Revision as of 14:29, 1 July 2008

People

Speech-to-speech machine translation is one of the most strategically relevant areas for L2F. The state of the art in speech translation is crucially dependent on the state of the art of several core technologies: speech recognition, machine translation and, to a lesser extent, text-to-speech synthesis (namely in what concerns voice morphing, in order to reproduce the source speakers’ characteristics in the target speaker’s voice). The main limitations of current machine translation systems are the lack of semantic interpretation and world knowledge as well as insufficient coverage of the large proportion of idiosyncratic linguistic phenomena in lexicon and syntax. The most promising approaches combine improved statistical methods with the improved knowledge-driven methods in a variety of clever ways.

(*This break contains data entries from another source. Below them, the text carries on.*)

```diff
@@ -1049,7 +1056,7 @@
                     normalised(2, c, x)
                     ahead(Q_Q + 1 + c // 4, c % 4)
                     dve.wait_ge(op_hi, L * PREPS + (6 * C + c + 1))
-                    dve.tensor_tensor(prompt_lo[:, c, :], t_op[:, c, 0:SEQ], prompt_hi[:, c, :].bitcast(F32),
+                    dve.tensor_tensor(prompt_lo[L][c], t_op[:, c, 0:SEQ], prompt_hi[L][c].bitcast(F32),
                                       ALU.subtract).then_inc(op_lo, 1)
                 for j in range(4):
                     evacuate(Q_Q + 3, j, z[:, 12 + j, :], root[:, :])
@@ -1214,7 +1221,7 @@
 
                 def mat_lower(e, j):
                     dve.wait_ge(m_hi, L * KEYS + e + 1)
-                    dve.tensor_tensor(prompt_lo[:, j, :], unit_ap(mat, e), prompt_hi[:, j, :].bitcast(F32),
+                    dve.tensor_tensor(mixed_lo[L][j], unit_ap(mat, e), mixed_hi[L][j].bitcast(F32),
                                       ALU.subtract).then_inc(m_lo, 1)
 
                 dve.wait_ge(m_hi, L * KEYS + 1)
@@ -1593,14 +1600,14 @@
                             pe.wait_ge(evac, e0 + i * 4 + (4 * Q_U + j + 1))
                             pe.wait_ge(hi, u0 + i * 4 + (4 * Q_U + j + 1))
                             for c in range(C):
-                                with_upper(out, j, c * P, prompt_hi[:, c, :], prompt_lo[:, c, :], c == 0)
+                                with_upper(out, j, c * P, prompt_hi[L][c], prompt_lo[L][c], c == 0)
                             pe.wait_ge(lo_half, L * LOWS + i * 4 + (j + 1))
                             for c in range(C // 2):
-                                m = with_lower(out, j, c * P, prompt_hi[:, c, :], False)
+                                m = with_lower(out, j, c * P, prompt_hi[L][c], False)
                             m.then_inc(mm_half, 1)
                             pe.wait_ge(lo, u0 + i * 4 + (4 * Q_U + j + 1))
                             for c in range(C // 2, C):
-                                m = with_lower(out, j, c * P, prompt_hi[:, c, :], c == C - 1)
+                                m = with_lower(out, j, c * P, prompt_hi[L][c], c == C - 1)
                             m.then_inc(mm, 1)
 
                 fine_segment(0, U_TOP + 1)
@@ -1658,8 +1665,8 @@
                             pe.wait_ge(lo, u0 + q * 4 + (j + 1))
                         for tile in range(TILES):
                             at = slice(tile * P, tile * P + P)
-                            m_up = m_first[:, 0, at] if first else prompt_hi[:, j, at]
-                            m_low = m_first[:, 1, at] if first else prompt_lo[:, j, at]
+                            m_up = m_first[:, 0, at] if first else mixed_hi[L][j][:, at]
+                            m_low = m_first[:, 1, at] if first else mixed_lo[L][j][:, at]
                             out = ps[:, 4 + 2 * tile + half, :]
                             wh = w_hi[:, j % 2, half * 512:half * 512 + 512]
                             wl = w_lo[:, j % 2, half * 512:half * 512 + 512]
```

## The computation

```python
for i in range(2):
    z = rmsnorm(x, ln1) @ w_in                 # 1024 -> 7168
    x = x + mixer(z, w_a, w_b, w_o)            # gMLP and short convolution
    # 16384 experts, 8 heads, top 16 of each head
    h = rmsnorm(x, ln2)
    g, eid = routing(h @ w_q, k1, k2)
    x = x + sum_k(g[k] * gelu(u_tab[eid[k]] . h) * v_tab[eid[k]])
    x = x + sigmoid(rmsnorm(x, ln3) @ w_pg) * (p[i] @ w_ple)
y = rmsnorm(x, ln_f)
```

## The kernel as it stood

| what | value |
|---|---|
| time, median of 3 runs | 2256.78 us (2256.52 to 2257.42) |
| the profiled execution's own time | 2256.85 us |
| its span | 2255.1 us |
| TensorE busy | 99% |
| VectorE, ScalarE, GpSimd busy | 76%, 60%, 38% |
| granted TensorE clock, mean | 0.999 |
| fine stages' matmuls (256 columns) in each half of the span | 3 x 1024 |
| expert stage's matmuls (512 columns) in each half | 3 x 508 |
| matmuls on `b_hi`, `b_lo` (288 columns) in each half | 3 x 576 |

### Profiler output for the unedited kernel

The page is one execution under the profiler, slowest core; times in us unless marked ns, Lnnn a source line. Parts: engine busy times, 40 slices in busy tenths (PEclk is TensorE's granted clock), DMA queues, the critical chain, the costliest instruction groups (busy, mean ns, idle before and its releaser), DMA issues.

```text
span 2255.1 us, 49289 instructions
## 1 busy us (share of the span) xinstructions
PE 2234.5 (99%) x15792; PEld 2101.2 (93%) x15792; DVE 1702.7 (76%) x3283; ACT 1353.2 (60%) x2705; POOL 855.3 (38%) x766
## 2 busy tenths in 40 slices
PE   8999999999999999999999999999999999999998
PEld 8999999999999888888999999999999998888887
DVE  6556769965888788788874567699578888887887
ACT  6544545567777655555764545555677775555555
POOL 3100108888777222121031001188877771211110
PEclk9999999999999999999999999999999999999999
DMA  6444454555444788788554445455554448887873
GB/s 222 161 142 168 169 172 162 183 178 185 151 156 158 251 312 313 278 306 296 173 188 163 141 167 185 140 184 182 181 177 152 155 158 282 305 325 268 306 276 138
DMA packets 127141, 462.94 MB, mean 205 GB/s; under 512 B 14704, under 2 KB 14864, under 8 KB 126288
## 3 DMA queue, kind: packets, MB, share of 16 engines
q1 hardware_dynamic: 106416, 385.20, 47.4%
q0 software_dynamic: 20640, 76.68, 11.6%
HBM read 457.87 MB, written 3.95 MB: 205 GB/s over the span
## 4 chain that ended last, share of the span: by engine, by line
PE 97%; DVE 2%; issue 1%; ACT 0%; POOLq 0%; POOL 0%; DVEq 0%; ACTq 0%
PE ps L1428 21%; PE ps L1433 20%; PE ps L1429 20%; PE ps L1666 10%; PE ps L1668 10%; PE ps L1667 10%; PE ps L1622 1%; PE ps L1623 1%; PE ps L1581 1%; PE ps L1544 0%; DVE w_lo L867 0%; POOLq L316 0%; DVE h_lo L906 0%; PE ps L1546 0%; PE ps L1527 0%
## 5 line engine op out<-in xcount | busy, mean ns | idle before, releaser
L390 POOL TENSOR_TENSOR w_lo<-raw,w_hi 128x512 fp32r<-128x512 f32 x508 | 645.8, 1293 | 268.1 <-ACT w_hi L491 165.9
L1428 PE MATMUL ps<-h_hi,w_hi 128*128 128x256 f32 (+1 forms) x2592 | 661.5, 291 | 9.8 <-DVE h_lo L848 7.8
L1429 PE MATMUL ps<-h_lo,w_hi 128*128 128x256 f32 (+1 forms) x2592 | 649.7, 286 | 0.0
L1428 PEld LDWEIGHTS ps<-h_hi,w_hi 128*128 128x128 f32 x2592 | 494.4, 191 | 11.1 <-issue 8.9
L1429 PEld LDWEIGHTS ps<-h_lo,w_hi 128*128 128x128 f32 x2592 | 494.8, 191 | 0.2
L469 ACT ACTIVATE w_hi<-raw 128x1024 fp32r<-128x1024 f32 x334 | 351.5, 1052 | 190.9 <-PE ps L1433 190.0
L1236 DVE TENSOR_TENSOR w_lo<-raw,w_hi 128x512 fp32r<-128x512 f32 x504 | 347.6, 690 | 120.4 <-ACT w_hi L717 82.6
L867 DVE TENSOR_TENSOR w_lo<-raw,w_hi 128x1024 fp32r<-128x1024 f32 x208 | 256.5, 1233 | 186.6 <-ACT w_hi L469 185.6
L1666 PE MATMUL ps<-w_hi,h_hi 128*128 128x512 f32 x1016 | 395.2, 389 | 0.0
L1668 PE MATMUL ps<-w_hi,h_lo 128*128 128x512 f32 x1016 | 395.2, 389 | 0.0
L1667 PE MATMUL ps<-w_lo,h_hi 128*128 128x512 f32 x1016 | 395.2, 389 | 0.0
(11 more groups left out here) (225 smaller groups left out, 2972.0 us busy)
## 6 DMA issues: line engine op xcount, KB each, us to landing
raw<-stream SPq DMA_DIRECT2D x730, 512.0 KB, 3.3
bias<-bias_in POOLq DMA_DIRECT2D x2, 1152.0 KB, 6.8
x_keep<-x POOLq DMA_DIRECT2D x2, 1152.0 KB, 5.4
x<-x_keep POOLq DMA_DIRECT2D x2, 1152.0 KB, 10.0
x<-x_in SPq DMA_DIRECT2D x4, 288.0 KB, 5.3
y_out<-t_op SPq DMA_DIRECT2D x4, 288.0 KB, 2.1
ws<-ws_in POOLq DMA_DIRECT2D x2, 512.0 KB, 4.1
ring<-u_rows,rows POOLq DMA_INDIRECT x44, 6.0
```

L2F has been investing in statistically based speech-to-speech machine translation approaches based on weighted finite state transducers [Picó 2005] [Caseiro 2006], aiming at a tight integration between recognition and translation. WFSTs are especially well suited for combining different type of approaches, whether statistical or knowledge-based. The combination may be advantageous for achieving two different goals (i) include morpho-syntactic linguistic knowledge into the statistical machine translation paradigm and (ii) tackle the data sparseness problem for speech translation.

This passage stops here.